The establishment of the Plan is made necessary by certain benefit limitations
which are imposed on the Thrift Plan by ERISA and by the Code.  The Plan is
intended to constitute an unfunded, unsecured promise of the Employer to pay
benefits to each Member (or his beneficiary) as herein provided out of the
Employer's general assets.  Nevertheless, subject to the terms hereof and of the
Trust Agreement, the Employer shall transfer money or other property to the
Trustee and the Trustee shall pay Plan benefits to Members and their
beneficiaries out of the Trust Fund.

     As a means of administering the assets of the Plan, the Employer has
adopted the Trust pursuant to which The Chase Manhattan Bank serves as Trustee
as of the Effective Date.  The Employer shall remain the owner of all assets in
the Trust Fund and the assets shall only be subject to the claims of Employer
creditors if the Employer becomes insolvent.  As used in this Article X, the
Employer shall be deemed to be "INSOLVENT" if (a) the Employer is unable to pay
its debts as they come due or (b) the Employer is subject to a pending
proceeding as a debtor under the federal Bankruptcy Code (or any successor
federal statute).  Determinations as to the insolvency of the Employer shall be
made in accordance with the provisions of the Trust Agreement.  Further, the
provisions of the Trust Agreement shall govern the disposition of the Trust Fund
in the event the Employer is insolvent or in the event the Trustee receives a
written notice alleging the Employer is insolvent.  No Member or beneficiary
shall have any preferred claim to, or any beneficial ownership interest in, any
assets of the Trust Fund prior to the time such assets are paid to such Member
or beneficiary as benefits.

                                      -21-
<PAGE>

                                      XI.

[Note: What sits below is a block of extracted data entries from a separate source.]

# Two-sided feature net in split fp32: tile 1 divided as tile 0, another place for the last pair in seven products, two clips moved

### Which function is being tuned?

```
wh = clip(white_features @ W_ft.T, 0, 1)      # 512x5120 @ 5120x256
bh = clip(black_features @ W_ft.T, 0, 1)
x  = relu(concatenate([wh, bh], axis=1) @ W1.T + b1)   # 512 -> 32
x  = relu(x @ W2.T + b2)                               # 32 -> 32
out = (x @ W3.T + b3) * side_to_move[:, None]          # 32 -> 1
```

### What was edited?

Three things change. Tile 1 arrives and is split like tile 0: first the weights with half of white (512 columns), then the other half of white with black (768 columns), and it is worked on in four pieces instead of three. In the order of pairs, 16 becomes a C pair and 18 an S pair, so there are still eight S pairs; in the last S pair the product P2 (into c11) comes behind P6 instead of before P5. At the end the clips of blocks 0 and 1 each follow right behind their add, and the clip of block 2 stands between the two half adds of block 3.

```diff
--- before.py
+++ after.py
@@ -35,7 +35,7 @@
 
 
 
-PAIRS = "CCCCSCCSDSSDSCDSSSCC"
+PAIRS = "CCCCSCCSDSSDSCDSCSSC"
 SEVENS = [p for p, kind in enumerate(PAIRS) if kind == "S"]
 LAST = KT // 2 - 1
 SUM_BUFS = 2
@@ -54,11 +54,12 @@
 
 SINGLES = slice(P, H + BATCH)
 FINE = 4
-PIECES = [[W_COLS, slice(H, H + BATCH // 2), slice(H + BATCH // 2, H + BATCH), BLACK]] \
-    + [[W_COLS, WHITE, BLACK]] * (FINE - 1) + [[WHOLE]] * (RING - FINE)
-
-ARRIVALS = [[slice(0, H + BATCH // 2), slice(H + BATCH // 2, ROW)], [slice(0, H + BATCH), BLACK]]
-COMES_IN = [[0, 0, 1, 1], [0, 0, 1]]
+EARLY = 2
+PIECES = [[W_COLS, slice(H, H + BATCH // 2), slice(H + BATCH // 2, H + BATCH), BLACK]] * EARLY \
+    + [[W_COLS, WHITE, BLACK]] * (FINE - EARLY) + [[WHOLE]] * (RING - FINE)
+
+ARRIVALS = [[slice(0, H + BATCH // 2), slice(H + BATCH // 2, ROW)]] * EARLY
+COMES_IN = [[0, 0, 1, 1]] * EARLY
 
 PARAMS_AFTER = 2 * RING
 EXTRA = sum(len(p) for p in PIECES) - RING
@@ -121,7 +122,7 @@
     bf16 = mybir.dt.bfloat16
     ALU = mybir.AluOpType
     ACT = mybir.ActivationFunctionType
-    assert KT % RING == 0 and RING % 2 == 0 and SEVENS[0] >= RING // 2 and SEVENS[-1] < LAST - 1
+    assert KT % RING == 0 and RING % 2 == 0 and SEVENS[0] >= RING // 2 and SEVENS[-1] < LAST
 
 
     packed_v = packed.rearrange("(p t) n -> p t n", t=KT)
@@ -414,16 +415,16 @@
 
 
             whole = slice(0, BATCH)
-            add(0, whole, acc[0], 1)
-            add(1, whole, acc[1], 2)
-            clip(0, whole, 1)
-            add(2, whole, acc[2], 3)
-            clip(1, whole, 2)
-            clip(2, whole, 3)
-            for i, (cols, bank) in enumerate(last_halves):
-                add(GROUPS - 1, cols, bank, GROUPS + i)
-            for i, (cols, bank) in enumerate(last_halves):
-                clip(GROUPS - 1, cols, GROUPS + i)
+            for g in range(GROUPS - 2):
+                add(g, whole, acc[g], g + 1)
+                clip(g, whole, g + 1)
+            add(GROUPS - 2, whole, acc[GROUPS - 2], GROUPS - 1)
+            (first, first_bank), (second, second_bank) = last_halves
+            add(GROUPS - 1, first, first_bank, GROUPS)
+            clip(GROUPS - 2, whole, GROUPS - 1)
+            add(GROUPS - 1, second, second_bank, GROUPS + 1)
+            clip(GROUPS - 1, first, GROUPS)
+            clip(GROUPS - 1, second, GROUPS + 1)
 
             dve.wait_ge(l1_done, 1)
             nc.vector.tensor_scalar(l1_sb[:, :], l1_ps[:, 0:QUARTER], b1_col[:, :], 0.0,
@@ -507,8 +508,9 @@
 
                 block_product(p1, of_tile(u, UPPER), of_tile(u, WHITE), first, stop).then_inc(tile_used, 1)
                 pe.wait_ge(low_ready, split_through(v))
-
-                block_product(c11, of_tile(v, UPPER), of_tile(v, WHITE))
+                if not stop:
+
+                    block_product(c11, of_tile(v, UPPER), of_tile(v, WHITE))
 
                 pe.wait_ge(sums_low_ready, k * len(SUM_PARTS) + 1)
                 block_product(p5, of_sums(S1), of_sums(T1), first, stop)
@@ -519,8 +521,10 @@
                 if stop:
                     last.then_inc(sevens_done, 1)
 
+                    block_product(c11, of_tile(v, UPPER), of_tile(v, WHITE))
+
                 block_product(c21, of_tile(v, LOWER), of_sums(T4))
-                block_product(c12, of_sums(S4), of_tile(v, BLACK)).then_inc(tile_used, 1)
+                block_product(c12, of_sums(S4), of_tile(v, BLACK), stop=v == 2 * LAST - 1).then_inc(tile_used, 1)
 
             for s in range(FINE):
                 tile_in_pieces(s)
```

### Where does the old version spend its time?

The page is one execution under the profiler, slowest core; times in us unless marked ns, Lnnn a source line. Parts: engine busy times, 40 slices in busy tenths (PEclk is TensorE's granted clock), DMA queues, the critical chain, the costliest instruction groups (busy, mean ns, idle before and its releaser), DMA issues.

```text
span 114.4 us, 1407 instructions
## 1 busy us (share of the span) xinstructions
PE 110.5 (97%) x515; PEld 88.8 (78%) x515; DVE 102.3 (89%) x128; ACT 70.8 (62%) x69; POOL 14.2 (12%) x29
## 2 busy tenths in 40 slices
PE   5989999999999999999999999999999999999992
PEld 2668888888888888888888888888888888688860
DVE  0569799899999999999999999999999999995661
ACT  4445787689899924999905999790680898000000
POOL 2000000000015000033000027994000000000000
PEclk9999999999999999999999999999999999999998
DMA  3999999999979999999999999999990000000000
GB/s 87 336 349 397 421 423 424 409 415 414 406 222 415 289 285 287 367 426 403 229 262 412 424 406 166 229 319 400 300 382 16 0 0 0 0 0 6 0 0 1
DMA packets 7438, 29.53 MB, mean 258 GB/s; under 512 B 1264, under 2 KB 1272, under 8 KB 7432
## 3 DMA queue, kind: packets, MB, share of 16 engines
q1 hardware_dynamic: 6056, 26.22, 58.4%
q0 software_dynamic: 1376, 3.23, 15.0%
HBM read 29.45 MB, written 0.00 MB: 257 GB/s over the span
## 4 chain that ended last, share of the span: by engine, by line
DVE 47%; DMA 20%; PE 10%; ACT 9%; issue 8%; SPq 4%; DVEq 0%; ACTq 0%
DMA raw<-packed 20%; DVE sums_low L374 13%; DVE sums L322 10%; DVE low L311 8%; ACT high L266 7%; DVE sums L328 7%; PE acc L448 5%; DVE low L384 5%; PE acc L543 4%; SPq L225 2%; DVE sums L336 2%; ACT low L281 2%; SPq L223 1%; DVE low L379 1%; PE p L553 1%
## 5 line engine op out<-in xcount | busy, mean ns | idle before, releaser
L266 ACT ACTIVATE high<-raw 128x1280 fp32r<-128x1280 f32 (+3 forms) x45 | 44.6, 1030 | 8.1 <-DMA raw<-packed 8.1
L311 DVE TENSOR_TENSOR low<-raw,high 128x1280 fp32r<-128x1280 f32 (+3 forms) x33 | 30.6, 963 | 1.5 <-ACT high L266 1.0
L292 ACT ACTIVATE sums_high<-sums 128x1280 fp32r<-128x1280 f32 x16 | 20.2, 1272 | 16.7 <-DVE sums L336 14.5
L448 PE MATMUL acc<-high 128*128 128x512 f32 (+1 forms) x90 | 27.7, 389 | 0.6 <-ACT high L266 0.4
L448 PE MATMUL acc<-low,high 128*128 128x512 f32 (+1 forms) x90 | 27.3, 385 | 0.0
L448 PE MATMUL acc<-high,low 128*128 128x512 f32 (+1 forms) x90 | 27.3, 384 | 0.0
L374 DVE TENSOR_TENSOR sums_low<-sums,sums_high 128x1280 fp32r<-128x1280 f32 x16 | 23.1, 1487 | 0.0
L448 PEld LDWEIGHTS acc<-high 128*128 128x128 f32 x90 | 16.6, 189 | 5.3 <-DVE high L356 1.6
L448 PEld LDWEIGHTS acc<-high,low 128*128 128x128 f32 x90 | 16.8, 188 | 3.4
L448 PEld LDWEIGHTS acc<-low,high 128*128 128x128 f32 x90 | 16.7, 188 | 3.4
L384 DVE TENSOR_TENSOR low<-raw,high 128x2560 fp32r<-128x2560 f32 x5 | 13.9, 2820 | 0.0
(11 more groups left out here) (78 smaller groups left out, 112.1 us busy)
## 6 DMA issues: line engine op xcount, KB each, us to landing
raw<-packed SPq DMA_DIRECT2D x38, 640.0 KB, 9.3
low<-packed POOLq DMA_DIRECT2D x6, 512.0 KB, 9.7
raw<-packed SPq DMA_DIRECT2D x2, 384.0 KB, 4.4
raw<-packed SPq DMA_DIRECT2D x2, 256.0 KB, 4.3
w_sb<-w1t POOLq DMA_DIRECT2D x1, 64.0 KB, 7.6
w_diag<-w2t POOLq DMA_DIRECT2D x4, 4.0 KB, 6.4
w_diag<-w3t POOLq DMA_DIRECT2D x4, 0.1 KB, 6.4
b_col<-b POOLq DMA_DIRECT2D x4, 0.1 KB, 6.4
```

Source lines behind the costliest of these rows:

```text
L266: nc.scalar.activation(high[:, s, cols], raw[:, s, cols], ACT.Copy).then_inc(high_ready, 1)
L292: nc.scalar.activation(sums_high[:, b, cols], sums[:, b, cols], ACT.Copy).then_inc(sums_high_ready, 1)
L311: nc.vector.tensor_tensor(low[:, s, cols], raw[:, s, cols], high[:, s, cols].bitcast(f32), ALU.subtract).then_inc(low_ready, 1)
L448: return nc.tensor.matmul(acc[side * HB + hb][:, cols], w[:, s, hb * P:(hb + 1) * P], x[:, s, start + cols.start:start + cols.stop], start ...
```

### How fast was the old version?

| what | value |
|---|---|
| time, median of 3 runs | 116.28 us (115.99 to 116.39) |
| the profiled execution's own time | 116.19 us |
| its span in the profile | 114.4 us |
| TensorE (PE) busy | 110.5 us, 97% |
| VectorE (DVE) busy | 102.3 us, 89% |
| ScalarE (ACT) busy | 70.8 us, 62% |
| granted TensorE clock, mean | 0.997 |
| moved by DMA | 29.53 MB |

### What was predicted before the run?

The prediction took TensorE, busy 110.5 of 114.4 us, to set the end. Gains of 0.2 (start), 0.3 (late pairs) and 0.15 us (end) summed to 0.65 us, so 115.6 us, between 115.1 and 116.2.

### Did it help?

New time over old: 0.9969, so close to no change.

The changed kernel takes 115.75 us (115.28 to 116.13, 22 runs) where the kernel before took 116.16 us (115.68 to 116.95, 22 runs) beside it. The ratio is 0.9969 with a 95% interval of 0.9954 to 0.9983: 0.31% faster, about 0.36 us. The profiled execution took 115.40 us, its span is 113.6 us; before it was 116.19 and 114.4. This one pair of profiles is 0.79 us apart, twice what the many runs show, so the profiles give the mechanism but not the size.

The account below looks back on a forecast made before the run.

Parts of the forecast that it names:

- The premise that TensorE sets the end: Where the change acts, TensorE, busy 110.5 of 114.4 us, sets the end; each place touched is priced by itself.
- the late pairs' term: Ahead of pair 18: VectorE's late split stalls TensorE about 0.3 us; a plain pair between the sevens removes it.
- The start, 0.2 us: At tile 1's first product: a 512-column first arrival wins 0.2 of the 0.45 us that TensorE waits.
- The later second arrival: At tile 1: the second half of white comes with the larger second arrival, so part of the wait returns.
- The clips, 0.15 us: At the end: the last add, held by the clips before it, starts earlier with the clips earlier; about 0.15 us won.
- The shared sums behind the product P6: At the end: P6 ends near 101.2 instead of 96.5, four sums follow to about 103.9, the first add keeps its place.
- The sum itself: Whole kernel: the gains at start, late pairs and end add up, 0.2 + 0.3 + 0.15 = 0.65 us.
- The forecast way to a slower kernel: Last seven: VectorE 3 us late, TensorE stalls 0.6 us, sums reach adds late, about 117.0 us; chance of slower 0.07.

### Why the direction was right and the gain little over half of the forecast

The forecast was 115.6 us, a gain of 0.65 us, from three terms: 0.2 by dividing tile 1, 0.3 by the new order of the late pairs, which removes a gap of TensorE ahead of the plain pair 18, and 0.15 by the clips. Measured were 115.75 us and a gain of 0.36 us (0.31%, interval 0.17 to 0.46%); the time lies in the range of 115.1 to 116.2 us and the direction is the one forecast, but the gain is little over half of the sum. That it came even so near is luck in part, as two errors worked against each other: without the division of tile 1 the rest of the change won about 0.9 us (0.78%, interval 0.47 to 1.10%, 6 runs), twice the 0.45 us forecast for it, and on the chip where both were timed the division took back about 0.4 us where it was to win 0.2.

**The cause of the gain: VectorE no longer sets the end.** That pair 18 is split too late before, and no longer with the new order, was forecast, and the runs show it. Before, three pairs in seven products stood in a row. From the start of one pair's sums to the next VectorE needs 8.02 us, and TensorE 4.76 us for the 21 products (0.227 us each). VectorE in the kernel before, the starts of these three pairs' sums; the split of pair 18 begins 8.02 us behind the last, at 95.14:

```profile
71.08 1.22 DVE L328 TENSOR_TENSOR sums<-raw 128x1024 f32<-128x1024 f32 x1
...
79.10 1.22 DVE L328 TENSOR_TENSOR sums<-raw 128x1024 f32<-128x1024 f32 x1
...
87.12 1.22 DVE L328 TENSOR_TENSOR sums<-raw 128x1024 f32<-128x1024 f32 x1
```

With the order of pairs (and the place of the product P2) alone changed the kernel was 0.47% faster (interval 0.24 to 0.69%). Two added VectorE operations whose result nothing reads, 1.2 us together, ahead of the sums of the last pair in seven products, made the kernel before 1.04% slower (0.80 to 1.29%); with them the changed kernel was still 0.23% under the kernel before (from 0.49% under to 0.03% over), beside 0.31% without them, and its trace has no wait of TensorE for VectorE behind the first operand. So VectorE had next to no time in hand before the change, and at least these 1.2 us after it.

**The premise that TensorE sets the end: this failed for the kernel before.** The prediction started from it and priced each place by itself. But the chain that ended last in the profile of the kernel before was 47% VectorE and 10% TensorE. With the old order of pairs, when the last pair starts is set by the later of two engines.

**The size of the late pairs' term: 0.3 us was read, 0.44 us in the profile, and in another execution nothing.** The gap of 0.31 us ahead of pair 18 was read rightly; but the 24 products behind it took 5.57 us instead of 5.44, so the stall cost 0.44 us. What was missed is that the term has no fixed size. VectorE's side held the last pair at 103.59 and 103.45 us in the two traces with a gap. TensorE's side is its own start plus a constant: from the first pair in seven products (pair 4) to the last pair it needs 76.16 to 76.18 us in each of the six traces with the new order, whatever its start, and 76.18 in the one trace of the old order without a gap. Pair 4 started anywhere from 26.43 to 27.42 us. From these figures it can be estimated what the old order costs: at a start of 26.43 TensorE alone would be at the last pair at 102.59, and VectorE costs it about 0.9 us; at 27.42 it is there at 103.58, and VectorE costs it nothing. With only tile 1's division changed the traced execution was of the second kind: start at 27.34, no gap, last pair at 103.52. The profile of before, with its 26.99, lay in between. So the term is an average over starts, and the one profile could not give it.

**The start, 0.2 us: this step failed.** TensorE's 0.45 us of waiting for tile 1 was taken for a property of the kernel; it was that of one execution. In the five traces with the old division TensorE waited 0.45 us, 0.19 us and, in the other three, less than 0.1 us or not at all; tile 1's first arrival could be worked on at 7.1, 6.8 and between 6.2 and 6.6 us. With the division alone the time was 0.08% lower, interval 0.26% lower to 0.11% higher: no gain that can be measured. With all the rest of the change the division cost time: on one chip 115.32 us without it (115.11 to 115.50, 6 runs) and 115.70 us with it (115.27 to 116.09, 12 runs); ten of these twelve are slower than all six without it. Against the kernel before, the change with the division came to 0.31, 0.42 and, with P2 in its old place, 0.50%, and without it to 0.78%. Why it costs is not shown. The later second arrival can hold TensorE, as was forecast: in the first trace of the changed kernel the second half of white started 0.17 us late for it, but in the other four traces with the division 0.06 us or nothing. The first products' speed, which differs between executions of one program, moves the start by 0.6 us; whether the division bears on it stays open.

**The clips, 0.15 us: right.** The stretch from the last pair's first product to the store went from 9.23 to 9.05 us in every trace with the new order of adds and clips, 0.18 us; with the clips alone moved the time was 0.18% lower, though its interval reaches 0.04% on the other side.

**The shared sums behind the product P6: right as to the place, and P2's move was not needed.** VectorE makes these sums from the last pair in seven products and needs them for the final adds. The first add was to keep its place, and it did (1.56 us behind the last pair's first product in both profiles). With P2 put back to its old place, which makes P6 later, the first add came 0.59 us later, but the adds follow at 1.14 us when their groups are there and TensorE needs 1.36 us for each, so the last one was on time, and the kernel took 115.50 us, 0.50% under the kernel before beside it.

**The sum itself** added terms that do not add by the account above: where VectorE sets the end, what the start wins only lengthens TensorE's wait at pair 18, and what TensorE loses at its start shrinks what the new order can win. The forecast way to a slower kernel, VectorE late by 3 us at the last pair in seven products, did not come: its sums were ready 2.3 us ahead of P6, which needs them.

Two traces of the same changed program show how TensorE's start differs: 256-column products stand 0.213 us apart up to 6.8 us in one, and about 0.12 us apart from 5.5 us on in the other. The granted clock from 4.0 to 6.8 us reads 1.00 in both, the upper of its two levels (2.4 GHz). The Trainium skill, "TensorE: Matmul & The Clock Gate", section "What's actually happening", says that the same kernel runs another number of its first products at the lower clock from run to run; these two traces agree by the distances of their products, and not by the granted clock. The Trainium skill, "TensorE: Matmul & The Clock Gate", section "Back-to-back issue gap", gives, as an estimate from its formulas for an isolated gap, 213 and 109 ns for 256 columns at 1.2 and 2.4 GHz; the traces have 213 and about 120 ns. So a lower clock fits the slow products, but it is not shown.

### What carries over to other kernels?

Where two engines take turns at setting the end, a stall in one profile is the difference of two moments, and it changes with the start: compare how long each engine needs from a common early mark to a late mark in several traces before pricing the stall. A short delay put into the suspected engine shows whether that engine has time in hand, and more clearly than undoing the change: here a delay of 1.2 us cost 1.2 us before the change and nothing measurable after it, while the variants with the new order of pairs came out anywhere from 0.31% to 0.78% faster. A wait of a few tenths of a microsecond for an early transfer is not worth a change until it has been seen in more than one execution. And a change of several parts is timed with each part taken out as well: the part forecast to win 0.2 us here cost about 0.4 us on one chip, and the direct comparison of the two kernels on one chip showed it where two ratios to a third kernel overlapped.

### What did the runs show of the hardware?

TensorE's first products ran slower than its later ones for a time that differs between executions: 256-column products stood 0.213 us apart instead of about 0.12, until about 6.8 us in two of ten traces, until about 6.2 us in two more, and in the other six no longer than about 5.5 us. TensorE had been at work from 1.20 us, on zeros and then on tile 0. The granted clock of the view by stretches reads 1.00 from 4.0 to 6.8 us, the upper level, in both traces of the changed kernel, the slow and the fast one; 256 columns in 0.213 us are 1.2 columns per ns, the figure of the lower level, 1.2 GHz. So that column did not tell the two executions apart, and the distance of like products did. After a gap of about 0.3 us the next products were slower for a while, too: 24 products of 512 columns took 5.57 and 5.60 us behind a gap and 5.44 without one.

                                 MISCELLANEOUS

     11.1  NOT CONTRACT OF EMPLOYMENT.  The adoption and maintenance of this
Plan shall not be deemed to be a contract between the Employer and any person or
to be consideration for the employment of any person.  Nothing herein contained
shall be deemed to give any person the right to be retained in the employ of the
Employer or to restrict the right of the Employer to discharge any person at any
time nor shall the Plan be deemed to give the Employer the right to require any
person to remain in the employ of the Employer or to restrict any person's right
to terminate his employment at any time.

     11.2  ALIENATION OF INTEREST FORBIDDEN.  The interest of a Member or his
beneficiary or beneficiaries hereunder may not be sold, transferred, assigned,
or encumbered in any manner, either voluntarily or involuntarily, and any
attempt so to anticipate, alienate, sell, transfer, assign, pledge, encumber, or
charge the same shall be null and void; neither shall the benefits hereunder be
liable for or subject to the debts, contracts, liabilities, engagements or torts
of any person to whom such benefits or funds are payable, nor shall they be an
asset in bankruptcy or subject to garnishment, attachment or other legal or
equitable proceedings.   The preceding notwithstanding, the Committee shall
comply with the terms and provisions of an order that satisfies the requirements
for a "qualified domestic relations order" as defined in section 206(d) of ERISA
including an order that requires distributions to an alternate payee prior to a
Member's "earliest retirement age" as such term is defined in section
206(d)(3)(E)(ii) of ERISA.

     11.3  AMENDMENT.  The Company may from time to time, in its discretion,
amend, in whole or in part, any or all of the provisions of the Plan on behalf
of the Company and all Employers; provided, however, that no amendment may be
made that would impair the rights of a Member with respect to amounts already
credited to his Account.

     11.4  SEVERABILITY.  If any provision of this Plan shall be held illegal or
invalid for any reason, said illegality or invalidity shall not affect the
remaining provisions hereof; instead, each provision shall be fully severable
and the Plan shall be construed and enforced as if said illegal or invalid
provision had never been included herein.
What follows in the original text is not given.